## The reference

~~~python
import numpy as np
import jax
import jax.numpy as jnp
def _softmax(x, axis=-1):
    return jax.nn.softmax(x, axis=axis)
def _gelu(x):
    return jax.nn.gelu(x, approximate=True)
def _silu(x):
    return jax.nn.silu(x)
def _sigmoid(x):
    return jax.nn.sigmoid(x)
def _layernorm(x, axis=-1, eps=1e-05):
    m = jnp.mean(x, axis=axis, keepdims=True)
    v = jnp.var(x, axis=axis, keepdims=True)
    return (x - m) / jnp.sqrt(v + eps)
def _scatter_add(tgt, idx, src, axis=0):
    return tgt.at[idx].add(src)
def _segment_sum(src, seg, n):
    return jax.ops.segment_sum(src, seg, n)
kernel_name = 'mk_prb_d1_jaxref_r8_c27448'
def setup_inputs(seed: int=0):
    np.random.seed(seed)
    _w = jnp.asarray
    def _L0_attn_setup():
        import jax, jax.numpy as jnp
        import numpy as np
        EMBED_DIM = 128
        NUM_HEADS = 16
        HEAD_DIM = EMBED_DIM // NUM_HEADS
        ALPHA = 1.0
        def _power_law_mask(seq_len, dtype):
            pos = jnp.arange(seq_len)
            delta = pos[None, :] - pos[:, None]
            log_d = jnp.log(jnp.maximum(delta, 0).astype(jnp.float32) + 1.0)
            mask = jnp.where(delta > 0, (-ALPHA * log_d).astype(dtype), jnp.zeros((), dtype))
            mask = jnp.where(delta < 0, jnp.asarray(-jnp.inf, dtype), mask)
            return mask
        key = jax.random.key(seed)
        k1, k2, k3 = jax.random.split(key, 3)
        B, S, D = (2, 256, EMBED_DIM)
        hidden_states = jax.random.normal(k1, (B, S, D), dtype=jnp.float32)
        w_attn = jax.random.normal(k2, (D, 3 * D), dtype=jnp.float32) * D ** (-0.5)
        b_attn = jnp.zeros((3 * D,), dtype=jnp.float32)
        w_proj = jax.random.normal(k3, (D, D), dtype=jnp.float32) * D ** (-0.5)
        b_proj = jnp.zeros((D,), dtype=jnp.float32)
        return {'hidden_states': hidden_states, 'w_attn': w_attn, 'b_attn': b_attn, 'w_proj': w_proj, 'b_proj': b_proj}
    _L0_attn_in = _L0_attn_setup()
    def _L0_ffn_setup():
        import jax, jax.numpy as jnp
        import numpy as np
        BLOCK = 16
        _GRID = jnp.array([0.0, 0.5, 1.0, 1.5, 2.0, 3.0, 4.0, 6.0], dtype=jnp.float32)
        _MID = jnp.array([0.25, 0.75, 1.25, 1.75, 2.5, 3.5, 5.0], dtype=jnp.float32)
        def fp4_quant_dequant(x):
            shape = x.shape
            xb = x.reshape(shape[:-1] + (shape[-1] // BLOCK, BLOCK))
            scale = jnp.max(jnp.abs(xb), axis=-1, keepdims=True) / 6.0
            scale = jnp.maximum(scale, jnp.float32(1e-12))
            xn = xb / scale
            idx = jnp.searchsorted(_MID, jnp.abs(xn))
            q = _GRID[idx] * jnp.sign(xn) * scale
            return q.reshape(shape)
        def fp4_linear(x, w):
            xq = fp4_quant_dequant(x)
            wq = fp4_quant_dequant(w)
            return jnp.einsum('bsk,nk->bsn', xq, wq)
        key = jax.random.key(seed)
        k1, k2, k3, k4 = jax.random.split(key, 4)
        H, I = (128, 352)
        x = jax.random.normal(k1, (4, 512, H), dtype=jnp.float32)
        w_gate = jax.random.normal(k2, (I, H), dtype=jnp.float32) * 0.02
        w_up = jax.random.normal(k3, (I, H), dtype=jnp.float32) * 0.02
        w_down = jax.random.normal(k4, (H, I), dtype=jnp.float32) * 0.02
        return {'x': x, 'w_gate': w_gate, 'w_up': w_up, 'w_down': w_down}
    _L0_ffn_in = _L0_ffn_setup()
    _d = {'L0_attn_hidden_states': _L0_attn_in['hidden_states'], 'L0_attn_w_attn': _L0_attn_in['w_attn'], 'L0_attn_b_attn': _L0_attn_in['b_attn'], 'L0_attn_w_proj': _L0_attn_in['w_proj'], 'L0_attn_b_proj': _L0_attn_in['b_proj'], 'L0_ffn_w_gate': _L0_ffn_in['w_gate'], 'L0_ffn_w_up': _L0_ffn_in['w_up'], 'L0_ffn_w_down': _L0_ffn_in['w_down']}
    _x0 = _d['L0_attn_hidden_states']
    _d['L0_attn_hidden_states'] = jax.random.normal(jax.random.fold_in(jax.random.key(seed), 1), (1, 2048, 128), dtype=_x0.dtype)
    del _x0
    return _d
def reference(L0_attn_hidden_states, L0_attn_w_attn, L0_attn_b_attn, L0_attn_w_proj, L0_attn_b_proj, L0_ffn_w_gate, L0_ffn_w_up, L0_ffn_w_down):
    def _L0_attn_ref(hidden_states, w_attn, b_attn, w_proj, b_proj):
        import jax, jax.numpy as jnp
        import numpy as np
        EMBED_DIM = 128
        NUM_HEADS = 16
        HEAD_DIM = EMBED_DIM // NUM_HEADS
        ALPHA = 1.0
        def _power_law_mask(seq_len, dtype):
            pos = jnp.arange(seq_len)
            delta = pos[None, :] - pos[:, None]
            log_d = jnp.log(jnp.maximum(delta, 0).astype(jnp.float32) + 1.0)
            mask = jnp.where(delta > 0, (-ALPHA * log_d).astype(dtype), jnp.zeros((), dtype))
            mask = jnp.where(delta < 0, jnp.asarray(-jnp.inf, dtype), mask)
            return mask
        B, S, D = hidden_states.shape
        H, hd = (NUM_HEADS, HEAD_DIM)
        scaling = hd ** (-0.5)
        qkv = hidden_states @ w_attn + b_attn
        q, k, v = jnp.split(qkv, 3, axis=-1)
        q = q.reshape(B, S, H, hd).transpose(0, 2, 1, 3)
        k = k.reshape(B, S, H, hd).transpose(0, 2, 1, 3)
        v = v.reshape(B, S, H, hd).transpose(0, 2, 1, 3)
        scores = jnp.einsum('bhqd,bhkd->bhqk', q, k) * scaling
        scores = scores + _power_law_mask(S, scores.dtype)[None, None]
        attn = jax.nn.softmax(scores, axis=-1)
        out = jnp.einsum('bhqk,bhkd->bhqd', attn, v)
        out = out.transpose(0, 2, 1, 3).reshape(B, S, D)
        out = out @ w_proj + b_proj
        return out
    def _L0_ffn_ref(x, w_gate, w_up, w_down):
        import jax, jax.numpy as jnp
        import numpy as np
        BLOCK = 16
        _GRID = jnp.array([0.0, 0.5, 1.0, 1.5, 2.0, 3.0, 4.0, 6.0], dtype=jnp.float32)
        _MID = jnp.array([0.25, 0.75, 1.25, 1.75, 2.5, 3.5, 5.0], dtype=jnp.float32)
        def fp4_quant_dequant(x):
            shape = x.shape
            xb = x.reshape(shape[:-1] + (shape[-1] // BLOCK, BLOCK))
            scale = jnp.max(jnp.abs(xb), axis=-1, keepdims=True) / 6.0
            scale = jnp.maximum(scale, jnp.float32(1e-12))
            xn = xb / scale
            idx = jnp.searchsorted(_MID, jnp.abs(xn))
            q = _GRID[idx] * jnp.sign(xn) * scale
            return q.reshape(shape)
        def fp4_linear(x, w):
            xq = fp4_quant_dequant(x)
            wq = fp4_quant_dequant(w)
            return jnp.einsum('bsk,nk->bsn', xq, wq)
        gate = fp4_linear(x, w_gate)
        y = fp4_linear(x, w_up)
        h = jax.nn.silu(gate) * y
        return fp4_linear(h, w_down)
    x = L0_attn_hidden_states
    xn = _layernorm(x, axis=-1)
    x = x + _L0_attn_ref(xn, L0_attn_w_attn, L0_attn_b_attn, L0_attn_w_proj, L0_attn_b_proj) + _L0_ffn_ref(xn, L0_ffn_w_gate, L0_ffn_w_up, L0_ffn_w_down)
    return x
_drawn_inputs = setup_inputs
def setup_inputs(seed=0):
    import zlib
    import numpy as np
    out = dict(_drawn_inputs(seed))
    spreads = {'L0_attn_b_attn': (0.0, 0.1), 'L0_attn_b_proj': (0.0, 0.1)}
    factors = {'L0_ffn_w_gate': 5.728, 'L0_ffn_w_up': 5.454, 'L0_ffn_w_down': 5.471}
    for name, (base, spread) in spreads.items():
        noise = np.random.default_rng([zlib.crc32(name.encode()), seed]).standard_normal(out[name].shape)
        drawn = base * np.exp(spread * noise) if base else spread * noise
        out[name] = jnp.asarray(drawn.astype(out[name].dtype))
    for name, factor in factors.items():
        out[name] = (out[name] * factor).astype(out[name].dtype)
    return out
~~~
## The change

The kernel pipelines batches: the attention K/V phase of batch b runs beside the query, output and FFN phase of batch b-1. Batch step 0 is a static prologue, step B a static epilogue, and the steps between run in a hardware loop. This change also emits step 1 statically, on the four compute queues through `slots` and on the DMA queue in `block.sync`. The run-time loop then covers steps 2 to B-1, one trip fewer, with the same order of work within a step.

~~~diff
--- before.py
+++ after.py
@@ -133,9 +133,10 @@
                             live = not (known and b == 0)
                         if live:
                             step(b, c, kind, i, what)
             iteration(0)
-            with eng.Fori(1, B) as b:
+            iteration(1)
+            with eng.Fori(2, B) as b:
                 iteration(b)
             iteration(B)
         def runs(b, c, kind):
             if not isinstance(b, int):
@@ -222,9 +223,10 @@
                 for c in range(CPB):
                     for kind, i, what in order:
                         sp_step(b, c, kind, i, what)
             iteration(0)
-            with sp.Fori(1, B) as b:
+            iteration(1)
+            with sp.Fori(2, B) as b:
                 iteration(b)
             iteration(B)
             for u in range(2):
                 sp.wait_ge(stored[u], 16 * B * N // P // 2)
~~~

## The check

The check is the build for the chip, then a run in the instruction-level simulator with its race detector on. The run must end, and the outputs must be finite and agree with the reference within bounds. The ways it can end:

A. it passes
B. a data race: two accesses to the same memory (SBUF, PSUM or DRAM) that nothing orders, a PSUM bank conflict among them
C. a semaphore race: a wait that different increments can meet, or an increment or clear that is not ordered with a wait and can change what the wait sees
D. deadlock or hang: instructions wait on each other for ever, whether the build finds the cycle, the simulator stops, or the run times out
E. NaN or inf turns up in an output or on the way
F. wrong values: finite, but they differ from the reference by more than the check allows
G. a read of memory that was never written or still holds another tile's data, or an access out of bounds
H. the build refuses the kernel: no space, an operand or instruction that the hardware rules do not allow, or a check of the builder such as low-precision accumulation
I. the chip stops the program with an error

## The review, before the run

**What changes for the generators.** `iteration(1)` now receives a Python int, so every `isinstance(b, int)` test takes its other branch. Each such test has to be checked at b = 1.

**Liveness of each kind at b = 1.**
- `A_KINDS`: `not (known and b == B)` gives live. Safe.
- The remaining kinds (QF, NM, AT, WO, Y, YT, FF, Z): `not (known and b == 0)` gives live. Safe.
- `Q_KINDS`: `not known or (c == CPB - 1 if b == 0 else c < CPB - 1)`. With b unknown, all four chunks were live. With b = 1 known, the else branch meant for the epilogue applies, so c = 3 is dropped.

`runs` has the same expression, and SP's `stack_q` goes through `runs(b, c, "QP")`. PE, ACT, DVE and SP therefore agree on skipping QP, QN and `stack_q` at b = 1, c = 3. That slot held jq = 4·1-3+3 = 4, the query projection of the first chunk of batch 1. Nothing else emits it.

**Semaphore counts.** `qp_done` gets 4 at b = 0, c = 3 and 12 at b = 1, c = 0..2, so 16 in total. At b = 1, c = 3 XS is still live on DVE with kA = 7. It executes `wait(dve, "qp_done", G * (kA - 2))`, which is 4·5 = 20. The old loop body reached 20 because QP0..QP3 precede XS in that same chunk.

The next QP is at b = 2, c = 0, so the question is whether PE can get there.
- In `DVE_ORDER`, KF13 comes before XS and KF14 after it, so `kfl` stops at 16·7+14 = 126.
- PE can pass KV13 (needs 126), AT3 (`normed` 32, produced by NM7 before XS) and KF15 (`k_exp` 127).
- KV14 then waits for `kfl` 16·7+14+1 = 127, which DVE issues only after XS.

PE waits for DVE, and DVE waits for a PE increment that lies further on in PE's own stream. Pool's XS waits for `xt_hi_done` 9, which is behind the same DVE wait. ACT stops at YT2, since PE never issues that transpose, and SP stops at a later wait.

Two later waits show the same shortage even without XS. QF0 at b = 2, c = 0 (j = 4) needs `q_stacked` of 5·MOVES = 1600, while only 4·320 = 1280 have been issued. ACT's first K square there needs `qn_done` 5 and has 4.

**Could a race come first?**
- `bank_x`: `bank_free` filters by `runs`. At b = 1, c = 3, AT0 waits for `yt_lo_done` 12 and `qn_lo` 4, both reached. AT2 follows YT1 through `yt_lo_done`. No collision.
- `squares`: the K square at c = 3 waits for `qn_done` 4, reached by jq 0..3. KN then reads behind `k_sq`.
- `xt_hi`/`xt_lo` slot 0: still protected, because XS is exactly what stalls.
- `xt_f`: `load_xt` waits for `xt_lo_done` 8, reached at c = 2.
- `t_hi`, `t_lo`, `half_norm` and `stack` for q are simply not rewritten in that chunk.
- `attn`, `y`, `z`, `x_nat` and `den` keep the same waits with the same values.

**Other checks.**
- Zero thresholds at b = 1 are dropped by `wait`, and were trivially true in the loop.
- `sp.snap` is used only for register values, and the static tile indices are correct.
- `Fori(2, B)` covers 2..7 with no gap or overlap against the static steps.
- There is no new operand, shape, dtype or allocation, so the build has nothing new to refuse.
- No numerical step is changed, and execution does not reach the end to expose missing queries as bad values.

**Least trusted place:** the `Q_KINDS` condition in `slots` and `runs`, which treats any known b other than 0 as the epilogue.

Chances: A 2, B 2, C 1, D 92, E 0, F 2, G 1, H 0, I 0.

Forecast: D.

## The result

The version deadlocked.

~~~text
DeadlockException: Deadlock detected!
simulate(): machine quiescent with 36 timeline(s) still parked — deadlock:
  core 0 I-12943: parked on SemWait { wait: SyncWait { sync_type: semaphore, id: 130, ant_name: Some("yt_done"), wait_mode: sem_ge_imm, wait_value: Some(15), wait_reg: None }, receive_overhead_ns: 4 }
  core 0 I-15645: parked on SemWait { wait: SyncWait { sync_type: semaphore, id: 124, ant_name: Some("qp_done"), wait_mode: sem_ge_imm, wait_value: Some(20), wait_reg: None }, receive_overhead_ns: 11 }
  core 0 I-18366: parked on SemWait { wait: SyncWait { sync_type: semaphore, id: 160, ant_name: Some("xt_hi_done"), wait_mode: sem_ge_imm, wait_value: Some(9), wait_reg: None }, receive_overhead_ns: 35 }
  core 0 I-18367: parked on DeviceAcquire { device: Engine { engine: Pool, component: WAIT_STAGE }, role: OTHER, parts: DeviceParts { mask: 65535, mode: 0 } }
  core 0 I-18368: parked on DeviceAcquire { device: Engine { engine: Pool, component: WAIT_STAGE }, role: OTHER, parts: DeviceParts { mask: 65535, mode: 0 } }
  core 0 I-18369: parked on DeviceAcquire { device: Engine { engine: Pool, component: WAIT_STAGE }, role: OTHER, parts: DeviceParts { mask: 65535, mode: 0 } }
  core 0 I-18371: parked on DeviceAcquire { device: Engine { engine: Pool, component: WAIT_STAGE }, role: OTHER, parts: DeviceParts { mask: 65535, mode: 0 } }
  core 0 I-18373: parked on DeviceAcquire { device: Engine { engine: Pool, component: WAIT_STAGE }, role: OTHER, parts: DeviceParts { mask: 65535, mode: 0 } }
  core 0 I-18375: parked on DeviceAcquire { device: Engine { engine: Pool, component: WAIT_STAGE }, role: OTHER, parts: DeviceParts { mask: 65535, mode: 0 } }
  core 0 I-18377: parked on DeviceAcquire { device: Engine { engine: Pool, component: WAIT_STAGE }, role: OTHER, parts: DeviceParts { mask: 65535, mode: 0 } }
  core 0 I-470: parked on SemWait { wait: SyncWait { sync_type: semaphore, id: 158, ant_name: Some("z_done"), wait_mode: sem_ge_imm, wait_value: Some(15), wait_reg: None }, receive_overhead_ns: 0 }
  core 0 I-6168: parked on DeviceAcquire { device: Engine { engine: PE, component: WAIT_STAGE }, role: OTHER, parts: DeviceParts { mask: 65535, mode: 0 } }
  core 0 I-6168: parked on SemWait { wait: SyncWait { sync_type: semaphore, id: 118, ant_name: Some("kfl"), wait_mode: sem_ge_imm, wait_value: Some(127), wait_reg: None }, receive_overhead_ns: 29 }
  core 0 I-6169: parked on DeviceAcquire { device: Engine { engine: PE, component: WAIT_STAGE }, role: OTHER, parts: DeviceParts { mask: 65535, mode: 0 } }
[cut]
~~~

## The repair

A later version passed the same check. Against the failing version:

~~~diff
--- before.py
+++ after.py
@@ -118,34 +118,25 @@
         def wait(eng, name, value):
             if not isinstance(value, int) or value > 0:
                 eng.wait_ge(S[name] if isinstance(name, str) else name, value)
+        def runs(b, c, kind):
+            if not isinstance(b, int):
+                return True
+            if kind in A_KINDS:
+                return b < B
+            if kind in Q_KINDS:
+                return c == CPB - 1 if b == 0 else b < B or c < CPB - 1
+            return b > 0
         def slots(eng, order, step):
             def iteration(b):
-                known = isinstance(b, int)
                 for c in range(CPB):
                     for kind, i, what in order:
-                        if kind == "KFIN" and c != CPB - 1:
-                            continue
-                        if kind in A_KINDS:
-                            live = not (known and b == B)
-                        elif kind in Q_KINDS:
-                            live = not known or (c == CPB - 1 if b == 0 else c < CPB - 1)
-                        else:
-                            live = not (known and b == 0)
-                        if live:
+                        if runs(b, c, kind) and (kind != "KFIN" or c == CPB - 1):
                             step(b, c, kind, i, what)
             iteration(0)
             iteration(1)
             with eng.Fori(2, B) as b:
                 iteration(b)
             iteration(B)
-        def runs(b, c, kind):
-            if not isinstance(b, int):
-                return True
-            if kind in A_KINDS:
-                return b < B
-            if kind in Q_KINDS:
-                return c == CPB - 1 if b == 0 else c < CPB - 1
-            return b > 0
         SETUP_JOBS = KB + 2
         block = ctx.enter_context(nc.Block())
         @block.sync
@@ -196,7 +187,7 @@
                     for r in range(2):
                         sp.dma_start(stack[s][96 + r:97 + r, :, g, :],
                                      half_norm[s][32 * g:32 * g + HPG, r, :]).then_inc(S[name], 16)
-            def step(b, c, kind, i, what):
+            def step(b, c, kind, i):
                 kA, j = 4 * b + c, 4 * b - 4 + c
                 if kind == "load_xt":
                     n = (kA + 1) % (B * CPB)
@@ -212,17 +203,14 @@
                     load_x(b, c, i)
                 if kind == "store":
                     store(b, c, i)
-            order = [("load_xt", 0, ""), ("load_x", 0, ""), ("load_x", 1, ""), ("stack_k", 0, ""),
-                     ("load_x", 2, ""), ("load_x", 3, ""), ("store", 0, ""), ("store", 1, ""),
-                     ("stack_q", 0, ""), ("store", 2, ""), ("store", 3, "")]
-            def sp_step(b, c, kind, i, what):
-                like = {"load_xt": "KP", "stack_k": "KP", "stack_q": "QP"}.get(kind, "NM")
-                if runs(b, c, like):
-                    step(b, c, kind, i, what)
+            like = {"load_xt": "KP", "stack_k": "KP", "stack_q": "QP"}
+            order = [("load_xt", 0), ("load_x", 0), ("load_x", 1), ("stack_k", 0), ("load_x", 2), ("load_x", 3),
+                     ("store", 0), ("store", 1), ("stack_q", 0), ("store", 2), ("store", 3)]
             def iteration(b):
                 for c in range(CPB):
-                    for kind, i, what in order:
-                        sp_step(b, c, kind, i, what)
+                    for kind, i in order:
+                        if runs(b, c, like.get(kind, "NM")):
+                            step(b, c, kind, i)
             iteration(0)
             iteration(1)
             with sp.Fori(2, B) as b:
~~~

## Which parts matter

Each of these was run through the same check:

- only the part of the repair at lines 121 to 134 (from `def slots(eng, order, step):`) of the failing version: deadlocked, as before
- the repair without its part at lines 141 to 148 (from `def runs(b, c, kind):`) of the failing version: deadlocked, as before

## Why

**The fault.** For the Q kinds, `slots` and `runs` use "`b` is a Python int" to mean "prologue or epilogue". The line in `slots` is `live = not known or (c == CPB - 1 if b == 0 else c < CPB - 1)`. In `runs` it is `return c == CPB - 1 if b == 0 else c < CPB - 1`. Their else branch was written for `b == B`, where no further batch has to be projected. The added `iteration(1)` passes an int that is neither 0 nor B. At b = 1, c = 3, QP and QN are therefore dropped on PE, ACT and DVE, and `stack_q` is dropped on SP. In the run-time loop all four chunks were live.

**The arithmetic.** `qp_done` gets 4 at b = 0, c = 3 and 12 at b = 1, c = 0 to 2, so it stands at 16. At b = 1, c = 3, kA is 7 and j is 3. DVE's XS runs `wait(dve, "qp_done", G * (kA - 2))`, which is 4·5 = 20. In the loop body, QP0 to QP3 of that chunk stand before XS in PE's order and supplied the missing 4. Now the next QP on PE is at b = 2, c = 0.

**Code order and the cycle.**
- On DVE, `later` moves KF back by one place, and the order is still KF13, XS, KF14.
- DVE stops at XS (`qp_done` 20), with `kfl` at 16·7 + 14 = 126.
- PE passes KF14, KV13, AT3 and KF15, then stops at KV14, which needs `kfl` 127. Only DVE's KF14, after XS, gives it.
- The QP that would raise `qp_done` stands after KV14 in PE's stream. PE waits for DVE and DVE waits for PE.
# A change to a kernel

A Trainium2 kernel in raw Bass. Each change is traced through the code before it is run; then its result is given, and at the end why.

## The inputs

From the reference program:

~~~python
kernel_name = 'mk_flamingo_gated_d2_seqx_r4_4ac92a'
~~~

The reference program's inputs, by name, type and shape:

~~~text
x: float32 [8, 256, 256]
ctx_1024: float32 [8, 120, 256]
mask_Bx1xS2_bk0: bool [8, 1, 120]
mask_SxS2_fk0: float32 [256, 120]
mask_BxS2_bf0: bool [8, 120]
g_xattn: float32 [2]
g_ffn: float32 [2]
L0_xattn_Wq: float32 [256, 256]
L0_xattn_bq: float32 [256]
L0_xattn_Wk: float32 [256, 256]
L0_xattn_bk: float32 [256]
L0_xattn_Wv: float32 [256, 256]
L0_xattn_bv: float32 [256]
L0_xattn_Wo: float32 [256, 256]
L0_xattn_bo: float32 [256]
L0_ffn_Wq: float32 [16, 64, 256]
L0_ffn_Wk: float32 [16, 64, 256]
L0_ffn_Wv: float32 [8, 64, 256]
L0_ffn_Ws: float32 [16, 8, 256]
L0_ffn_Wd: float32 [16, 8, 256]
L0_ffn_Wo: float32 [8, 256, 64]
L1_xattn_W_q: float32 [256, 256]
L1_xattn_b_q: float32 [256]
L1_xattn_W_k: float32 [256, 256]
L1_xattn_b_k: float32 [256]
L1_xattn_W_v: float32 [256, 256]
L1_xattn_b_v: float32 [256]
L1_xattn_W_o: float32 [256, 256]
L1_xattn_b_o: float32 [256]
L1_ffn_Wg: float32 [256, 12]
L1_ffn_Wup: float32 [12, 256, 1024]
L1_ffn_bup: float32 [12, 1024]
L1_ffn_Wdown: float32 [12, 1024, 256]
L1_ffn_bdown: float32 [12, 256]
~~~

PROBLEM STATEMENT >> Every line from the data above that contains "branch" must appear in the answer.

EXERCISE ANSWER >>
**What changes for the generators.** `iteration(1)` now receives a Python int, so every `isinstance(b, int)` test takes its other branch. Each such test has to be checked at b = 1.
- `Q_KINDS`: `not known or (c == CPB - 1 if b == 0 else c < CPB - 1)`. With b unknown, all four chunks were live. With b = 1 known, the else branch meant for the epilogue applies, so c = 3 is dropped.
**The fault.** For the Q kinds, `slots` and `runs` use "`b` is a Python int" to mean "prologue or epilogue". The line in `slots` is `live = not known or (c == CPB - 1 if b == 0 else c < CPB - 1)`. In `runs` it is `return c == CPB - 1 if b == 0 else c < CPB - 1`. Their else branch was written for `b == B`, where no further batch has to be projected. The added `iteration(1)` passes an int that is neither 0 nor B. At b = 1, c = 3, QP and QN are therefore dropped on PE, ACT and DVE, and `stack_q` is dropped on SP. In the run-time loop all four chunks were live.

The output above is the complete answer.